JAKARTA, Indonesia's communications and information minister Rudiantara has threatened to shut down Facebook in the country if there is evidence of citizens' personal data being harvested or if it fails to tackle fake news in the upcoming elections.

In an interview, Rudiantara said: "If I have to shut them down, then I will do it."

The minister acknowledged that Indonesia had previously blocked messaging app Telegram. "I did it. I have no hesitation to do it again," he said.

Facebook has come under mounting pressure across the globe following revelations of a major scandal involving the data of 50 million of its users obtained by data analytics firm Cambridge Analytica.

The firm has been linked to US President Donald Trump's election campaign.

The minister said he had sought assurances from Facebook representatives in Indonesia that no Indonesian user's data was among the cache harvested by Cambridge Analytica.

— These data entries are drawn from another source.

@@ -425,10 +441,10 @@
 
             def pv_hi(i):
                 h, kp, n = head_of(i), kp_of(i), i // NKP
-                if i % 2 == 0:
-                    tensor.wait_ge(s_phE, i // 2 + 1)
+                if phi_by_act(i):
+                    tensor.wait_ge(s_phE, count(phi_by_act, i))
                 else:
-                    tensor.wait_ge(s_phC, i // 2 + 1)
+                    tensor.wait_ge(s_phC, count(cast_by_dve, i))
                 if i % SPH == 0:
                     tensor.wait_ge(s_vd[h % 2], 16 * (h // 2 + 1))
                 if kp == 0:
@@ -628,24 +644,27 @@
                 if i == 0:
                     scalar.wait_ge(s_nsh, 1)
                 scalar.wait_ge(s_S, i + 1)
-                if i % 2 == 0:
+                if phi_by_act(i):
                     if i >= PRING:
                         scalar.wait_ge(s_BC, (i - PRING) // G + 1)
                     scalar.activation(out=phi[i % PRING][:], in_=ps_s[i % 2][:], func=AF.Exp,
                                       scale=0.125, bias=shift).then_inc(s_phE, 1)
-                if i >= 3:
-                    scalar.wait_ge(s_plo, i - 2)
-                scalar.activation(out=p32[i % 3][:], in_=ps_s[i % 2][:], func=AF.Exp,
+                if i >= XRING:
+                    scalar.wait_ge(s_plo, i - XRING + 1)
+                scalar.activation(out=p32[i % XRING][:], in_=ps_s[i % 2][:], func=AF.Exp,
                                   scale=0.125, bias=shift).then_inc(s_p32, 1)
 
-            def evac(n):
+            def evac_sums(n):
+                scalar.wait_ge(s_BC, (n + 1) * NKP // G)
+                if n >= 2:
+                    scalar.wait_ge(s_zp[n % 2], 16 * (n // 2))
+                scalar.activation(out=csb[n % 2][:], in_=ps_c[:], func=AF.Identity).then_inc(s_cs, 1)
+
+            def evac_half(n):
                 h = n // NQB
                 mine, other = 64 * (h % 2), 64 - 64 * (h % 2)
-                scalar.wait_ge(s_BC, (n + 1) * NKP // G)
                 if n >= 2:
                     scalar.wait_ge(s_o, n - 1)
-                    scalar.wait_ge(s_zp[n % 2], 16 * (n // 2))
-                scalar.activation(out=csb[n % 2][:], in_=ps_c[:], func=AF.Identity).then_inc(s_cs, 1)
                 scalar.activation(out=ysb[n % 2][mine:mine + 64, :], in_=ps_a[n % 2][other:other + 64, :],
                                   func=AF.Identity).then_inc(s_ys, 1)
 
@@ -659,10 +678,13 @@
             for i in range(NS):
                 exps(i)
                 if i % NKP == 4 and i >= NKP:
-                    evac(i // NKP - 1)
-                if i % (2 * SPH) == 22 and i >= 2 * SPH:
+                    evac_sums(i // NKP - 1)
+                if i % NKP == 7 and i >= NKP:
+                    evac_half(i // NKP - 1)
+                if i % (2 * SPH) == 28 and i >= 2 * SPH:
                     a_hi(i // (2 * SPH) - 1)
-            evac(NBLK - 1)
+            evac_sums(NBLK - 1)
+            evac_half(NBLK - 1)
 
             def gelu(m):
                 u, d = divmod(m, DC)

He added that Facebook said it would reply to his query this week.

The minister added that Facebook could face severe penalties if it is found to have failed to comply with Indonesia's regulations. "There are administrative sanctions. I can issue the warning letter to them. There will also be criminal sanctions," he said.

He said employees of the social media giant could face up to 12 years in jail and a fine of up to US$873,000. "I want an undertaking that there were no Indonesian Facebook users whose information or data was used by Cambridge Analytica," he said. "If that is the case, I can chase them, ask the police."

The minister also expressed concern about how personal information of individual voters might be used by domestic and external actors during elections in Indonesia.

He said: "I have to watch out, whether it's internal from within the country or outside of the country. But the most important thing is we have to look at controls for platforms."

"If you are not able to manage your platform to support the stability of Indonesia that means your intention to be in Indonesia is not for business, it's for something else."